No lesser a luminary than Tom Shannon calls her music "real" and would be happy to have the Cheater Slicks share a bill with her last I heard. What could I add to that? The following is an interview Haley and I did recently that focuses mostly on the challenges of getting her stupefyingly great current LP "Overdue" recorded and released. She don't whine. Many of us might have. She will get pissed if you tell her she sometimes sounds like Nico or if you mention her name in the same sentence with Patti Smith's or Lydia Lunch's or some other proto-hag. Go ahead; I dare you.

TB: Okay let’s begin with the tortured saga of "Overdue"...
HF: So let's just start at college graduation. I was graduating, and I knew I didn't want to waste my time doing anything else but playing music. So that summer, I worked 10 hours a week at the university music library archiving, and spent the remainder of my time writing my new record. I was very disciplined, and would practice and/or write between five and eight hours a day. I realized then that my guitar skills were lacking, and that if I wanted to support myself as a musician I had to write my next record.

As you could probably tell from your perspective, this was a terrible idea. It takes me years to write a record, as it should. I paid a friend $800 to record me for four days, and mix for another three, and it just wasn't working. I finished the record, gave it to De Stijl and Clint said, "Great let's do it!". It was very hard for me to pull the plug on this effort after all systems werego, but I'm very glad I did.

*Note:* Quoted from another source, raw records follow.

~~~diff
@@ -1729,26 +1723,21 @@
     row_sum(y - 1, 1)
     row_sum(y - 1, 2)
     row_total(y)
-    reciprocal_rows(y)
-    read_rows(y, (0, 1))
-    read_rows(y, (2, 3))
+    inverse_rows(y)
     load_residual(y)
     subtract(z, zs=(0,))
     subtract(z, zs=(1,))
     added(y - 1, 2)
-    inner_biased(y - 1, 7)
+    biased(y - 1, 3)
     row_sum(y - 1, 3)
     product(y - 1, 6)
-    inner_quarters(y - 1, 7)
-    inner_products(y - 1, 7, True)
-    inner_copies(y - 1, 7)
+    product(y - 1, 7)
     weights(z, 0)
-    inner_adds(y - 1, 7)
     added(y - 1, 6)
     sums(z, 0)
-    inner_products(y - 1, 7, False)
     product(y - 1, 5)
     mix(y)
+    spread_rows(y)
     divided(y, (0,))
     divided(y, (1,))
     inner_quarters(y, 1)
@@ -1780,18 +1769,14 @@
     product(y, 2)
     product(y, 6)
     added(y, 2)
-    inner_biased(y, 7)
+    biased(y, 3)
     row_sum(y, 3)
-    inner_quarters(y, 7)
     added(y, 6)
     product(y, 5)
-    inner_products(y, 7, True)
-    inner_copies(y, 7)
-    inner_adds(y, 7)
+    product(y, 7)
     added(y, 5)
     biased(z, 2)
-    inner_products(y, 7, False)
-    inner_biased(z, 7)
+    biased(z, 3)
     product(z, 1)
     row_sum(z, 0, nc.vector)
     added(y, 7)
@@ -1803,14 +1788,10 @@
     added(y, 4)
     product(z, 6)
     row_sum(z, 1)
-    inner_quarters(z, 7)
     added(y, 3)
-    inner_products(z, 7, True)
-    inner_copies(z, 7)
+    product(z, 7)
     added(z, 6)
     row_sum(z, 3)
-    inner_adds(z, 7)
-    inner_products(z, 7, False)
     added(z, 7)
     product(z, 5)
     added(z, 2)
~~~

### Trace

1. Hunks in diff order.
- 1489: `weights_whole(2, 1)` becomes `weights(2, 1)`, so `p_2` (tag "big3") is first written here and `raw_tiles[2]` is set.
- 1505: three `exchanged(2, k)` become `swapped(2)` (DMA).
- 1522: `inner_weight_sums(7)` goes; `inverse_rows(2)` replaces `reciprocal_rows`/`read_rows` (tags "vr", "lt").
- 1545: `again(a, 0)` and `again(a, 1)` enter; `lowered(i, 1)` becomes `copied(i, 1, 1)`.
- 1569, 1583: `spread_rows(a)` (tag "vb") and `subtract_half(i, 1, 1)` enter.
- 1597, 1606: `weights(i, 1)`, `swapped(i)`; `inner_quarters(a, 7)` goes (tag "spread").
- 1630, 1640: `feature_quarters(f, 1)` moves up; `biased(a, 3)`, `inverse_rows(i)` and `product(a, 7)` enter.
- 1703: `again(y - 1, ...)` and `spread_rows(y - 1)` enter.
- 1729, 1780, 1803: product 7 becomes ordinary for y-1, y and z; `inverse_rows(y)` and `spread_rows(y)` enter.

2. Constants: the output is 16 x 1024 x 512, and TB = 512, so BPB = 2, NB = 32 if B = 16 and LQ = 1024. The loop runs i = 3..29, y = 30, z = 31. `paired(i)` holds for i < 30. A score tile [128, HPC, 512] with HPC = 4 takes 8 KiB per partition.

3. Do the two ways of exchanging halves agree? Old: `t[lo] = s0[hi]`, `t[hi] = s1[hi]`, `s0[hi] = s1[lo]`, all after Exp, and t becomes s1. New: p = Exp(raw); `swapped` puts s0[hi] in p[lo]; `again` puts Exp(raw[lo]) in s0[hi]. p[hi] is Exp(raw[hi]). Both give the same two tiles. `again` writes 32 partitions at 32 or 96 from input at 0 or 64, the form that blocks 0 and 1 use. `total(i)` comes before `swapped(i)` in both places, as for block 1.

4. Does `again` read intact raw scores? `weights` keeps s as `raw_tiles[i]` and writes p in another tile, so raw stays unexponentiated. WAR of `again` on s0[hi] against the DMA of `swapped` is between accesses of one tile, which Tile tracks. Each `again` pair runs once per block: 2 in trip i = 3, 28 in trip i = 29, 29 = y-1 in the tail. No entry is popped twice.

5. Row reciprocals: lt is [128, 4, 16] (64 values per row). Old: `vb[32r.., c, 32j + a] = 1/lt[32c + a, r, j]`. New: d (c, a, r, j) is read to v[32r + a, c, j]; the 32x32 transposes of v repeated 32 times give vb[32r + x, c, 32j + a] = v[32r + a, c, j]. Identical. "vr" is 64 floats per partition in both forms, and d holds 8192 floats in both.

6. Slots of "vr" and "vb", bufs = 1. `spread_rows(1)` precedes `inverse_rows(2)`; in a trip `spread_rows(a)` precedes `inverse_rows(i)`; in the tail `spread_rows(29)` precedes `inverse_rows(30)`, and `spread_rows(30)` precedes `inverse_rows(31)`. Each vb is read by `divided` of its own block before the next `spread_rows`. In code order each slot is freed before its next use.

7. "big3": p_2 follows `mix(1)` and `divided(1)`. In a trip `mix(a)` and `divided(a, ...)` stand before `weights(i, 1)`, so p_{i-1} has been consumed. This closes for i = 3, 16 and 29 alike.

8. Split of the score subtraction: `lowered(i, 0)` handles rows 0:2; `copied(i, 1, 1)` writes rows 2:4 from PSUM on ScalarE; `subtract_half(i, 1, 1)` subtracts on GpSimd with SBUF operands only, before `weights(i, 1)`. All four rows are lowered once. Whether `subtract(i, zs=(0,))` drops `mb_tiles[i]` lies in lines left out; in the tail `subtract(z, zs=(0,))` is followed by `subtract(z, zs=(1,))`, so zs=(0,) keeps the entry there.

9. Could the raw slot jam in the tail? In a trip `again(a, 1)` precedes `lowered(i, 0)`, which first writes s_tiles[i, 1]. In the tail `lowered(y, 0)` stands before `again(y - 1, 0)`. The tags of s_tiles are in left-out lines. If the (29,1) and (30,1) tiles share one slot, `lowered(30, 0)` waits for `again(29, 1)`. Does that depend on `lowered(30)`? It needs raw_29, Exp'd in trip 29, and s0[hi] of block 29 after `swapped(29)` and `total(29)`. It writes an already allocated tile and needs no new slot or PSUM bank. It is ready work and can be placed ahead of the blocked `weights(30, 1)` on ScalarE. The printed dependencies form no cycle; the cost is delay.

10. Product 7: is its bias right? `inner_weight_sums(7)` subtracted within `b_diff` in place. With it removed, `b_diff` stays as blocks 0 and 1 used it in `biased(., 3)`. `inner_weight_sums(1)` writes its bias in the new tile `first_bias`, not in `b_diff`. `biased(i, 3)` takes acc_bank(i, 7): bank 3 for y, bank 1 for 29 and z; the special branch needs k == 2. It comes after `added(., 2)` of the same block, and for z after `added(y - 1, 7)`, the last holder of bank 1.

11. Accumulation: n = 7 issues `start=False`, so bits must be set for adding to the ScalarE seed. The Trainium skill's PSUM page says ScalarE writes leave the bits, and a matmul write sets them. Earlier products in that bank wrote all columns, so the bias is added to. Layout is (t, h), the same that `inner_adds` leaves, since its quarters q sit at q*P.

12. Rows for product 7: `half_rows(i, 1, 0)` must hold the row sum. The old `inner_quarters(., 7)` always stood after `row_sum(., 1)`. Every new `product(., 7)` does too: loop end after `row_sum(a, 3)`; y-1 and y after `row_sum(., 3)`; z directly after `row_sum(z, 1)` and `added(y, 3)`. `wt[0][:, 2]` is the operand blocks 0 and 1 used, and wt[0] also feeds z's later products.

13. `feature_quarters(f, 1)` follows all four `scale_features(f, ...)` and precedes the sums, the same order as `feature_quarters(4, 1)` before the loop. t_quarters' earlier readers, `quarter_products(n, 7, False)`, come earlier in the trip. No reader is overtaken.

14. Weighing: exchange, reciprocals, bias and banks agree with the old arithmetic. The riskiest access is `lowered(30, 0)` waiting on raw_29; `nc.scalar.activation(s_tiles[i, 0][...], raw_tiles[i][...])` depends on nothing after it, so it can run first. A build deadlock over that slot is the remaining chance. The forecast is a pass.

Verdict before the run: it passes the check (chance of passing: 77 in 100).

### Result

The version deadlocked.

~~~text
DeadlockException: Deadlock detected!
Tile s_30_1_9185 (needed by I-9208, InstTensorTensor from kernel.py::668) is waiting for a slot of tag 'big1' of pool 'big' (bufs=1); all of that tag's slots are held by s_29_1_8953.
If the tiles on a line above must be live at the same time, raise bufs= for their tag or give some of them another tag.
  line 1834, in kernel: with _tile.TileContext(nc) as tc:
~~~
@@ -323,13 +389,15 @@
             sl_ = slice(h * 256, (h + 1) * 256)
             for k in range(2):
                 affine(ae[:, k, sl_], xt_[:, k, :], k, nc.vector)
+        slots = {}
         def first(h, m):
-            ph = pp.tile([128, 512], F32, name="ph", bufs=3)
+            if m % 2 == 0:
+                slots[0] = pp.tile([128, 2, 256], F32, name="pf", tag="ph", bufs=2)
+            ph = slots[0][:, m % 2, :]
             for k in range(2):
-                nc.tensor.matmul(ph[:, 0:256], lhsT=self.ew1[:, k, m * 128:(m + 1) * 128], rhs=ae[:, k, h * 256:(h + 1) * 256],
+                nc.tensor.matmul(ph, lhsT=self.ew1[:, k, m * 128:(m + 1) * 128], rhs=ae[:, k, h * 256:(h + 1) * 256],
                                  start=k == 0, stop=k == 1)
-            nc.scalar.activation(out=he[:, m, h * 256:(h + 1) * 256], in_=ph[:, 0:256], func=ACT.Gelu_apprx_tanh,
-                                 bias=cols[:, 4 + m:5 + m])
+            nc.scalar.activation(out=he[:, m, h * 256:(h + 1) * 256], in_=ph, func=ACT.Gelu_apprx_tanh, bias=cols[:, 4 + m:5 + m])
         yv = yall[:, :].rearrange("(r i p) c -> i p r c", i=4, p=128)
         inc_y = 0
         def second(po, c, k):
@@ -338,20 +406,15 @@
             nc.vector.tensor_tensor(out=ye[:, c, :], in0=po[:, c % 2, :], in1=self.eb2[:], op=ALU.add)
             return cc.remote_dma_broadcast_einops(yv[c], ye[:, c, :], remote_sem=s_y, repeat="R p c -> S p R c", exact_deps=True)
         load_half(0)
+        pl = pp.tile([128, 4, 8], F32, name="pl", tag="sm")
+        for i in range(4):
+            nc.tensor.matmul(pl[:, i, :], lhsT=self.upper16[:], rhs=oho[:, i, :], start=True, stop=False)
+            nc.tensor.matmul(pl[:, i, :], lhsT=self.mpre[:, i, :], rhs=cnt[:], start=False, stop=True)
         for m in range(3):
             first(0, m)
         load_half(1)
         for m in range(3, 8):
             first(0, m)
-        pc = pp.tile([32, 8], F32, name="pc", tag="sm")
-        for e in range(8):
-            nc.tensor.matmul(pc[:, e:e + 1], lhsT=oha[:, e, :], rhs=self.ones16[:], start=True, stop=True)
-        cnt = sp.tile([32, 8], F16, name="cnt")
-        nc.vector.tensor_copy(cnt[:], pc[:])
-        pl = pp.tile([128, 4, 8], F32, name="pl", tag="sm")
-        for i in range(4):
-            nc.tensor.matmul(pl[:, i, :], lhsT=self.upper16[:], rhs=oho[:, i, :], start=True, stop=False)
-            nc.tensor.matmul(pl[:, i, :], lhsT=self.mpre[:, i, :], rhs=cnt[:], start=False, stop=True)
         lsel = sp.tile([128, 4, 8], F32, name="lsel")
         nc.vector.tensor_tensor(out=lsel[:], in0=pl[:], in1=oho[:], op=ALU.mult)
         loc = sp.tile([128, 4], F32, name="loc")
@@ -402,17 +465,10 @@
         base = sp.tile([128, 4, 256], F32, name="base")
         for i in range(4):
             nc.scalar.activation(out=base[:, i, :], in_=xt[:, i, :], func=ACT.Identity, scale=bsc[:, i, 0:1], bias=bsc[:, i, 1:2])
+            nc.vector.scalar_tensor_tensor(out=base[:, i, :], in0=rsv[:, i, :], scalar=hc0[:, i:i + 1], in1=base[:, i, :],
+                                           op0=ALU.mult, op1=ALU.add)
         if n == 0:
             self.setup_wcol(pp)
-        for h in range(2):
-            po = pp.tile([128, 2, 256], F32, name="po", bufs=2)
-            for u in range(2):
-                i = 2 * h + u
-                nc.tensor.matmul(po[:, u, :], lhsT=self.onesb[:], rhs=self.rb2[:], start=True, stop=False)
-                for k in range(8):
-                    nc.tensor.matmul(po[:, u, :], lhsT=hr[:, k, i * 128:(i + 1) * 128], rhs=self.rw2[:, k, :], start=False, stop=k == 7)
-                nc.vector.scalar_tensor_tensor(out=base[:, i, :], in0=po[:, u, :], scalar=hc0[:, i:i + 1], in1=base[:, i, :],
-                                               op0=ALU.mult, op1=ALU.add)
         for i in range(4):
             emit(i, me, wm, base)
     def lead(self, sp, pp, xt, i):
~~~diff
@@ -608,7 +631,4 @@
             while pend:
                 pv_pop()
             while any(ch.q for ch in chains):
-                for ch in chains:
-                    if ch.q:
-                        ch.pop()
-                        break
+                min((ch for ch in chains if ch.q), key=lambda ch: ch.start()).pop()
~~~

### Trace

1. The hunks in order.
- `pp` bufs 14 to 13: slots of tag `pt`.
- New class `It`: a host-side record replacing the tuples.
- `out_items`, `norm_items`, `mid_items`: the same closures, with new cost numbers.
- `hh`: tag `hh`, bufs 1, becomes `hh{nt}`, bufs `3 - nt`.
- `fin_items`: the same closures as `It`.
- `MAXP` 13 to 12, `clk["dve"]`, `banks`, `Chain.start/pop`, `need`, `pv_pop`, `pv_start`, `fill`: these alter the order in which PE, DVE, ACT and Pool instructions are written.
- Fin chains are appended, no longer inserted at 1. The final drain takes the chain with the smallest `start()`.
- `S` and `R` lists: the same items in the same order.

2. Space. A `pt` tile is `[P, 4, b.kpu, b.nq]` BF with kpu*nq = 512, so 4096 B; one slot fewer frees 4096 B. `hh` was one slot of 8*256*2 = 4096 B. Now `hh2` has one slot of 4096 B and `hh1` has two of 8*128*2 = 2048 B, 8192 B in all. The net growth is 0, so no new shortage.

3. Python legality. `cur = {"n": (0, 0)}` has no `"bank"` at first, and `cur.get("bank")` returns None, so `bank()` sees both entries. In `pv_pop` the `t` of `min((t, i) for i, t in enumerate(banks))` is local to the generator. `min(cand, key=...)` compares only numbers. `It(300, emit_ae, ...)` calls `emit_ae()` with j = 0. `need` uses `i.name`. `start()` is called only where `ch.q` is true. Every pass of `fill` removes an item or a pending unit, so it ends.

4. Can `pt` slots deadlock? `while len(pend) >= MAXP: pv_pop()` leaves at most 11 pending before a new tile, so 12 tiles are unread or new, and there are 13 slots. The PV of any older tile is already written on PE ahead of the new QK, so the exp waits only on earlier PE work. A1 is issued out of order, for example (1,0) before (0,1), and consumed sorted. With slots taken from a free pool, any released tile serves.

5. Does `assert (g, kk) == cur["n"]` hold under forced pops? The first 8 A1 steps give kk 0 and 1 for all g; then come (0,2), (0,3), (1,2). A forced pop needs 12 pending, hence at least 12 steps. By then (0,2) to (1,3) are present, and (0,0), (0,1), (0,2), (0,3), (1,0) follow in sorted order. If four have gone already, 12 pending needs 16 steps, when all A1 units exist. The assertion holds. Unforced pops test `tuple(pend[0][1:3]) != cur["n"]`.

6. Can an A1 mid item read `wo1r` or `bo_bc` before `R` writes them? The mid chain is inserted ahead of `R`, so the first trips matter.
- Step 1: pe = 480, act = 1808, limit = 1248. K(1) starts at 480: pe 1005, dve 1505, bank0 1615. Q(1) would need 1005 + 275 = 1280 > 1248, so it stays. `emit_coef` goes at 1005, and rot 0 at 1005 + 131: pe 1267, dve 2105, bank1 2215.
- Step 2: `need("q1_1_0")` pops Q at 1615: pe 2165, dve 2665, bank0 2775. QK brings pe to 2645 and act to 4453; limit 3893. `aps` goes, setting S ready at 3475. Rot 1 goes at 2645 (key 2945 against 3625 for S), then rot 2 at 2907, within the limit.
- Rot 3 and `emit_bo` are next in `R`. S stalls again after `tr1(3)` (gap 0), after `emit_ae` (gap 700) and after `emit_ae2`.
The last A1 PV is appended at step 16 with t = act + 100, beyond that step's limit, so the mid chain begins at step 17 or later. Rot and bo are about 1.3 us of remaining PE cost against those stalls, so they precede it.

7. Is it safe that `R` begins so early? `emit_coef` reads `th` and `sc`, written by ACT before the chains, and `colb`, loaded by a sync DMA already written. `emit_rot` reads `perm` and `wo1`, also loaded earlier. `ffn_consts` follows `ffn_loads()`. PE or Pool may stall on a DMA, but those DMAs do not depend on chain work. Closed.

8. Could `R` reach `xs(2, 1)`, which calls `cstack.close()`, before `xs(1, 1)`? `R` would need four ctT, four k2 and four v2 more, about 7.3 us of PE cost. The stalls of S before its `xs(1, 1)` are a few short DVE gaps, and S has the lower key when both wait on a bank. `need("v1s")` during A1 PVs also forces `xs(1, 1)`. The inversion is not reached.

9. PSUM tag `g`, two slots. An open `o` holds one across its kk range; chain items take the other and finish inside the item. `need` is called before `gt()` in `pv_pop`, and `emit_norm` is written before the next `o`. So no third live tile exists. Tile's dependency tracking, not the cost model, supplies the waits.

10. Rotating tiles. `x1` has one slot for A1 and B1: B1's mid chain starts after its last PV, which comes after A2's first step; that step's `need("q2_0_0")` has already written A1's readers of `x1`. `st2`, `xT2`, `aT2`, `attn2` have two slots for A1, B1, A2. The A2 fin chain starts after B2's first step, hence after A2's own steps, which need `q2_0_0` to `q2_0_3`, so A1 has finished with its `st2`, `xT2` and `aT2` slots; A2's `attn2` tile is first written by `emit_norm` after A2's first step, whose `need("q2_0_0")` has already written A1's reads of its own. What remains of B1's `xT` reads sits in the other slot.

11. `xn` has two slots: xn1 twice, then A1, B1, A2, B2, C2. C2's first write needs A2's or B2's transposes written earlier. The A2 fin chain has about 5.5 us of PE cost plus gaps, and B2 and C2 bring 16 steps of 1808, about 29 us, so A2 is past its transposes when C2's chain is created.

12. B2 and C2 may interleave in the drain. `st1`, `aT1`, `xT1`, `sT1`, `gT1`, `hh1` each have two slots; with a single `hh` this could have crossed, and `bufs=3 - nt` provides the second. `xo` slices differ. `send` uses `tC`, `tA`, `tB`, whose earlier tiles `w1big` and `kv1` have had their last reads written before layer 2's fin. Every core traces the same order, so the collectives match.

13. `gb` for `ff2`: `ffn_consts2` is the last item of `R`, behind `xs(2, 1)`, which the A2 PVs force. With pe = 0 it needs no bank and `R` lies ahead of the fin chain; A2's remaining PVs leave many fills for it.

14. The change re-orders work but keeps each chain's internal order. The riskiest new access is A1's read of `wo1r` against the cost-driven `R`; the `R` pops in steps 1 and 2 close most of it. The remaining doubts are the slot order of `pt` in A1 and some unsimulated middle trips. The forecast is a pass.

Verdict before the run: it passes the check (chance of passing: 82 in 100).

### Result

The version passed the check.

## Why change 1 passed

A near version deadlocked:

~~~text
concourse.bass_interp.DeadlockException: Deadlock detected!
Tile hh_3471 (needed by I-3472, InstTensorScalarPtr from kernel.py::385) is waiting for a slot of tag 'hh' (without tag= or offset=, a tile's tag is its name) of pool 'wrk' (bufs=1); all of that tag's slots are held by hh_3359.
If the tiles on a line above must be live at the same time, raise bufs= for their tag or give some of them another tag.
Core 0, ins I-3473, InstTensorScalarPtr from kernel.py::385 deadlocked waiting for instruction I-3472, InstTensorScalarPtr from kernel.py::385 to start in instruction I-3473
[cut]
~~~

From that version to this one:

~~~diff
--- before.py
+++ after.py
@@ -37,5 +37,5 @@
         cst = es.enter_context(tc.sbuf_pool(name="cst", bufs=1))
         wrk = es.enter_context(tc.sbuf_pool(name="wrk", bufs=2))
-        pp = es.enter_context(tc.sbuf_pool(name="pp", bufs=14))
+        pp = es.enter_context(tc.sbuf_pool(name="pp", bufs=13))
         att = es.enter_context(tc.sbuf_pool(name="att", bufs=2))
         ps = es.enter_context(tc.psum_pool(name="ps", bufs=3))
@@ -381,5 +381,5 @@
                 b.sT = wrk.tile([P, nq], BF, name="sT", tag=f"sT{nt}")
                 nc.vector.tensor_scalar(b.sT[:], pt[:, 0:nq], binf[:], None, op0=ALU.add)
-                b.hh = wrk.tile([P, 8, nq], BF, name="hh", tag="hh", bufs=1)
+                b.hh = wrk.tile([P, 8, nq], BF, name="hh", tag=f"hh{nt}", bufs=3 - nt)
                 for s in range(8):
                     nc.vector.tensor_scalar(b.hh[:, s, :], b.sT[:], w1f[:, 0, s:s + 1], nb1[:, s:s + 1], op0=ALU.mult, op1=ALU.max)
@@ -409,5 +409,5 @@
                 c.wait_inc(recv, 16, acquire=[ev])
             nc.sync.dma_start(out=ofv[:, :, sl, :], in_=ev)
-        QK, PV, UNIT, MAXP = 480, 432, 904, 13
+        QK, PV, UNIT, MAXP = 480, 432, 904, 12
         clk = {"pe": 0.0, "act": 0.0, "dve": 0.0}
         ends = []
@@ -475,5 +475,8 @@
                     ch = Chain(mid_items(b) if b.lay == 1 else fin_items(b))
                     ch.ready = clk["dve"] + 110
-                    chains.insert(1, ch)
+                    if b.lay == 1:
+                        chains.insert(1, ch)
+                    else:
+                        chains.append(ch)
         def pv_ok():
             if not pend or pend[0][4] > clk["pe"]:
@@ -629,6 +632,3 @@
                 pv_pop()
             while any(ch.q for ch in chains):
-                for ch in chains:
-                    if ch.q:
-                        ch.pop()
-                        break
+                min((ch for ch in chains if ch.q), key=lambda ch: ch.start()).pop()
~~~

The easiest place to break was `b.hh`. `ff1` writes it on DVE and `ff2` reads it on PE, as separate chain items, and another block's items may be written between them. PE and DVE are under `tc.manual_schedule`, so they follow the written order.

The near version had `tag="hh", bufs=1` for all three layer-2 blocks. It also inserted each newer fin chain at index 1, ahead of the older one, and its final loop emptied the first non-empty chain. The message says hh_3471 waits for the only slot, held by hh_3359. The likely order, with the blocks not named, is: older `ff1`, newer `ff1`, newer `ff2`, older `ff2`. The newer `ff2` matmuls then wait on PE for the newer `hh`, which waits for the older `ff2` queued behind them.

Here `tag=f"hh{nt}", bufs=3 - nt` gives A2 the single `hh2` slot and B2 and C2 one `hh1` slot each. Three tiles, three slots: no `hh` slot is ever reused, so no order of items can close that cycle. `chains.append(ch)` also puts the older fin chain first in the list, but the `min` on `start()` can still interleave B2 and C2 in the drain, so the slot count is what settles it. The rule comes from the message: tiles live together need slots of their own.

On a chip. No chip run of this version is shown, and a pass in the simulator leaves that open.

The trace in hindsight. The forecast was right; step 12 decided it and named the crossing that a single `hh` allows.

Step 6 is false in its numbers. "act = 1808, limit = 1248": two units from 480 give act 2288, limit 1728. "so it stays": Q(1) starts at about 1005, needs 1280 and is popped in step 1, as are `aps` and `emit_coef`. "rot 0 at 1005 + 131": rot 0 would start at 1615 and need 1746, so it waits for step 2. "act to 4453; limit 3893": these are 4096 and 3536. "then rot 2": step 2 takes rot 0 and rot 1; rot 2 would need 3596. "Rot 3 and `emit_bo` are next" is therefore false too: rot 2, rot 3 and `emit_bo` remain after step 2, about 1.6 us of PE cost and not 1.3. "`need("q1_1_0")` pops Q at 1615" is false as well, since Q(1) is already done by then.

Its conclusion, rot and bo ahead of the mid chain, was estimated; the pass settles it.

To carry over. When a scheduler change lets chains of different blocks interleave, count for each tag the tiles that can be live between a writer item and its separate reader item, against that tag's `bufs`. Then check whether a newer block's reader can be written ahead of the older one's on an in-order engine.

The record was just bullshit I wrote in three months, took it to some friends, and we tried to translate what I was trying to communicate with them without hurting anyone's feelings. It was my first time recording out of my bedroom, and I wasn't comfortable singing in front of other people, and wasn't quite sure how to accurately communicate my ideas in verbal form. I wasn't ready to bring people in, and write. I was leaving Bloomington, and was going to miss all of these friends I had become so close with, so I wanted their involvement, for the sake of friendship, rather than the sake of music. I had a great time recording it, but after it was all said and done, I just didn't feel like it was the next step for me. For a while I thought it was just a waste of time and money, but John and the people at Magnetic South had this patience I was yet to understand and looking back now I understand the skills and lessons I was learning during that experience were really sort of invaluable, and helped me record what would eventually be "Overdue".





So off I moved to the big city, with nothing to look forward to but a two day a week internship at Numero Group, a failed album, and someone I loved very dearly. I really thought I had it all figured out. But as life shows, no one has anything ever figured out. I don't want to go into the "woe is me" part of this story, so I'll just do a bullet point list of unfortunate circumstances that lead to the creative writing of "Overdue".

HARDSHIPS:
-Infidelity
-Living in an attic with no heat/AC for 6 months
-Moving into a $200 closet and contracting scabies that lasted for way too long
-The theft of all my musical equipment
-The reality of overdue bills and student debt

OKAY:
-I found a job working at a bagel shop, where I was able to work overtime and save up to buy a 12 string and tape machine
-My internship slowly evolved into a paid part time gig
-I was living alone in that attic, which looking back, gave me a lot of space to write songs

I was in Chicago, and although I knew people, I was avoiding most of the ones I did know from previous times. The city can be pretty daunting and mean. Finding friends and being social for the sake of being social has never been a strong part of my personality, and I was obviously having a hard time making connections. I don't think there is anything wrong with that, but a lot of people think otherwise, and take it the wrong way when I blow them off or don't take them up on some offer to go get trashed at a bar. That just doesn't seem constructive to me, more like a waste of time. Anyway, I was still making trips to Bloomington to record with John Dawson at Magnetic South (where the "failed record" was recorded), but it was a lot of effort to travel four hours each way, and we had finished one song, “My Name Is Rune”, in a weekend, working slowly towards something without a defined end.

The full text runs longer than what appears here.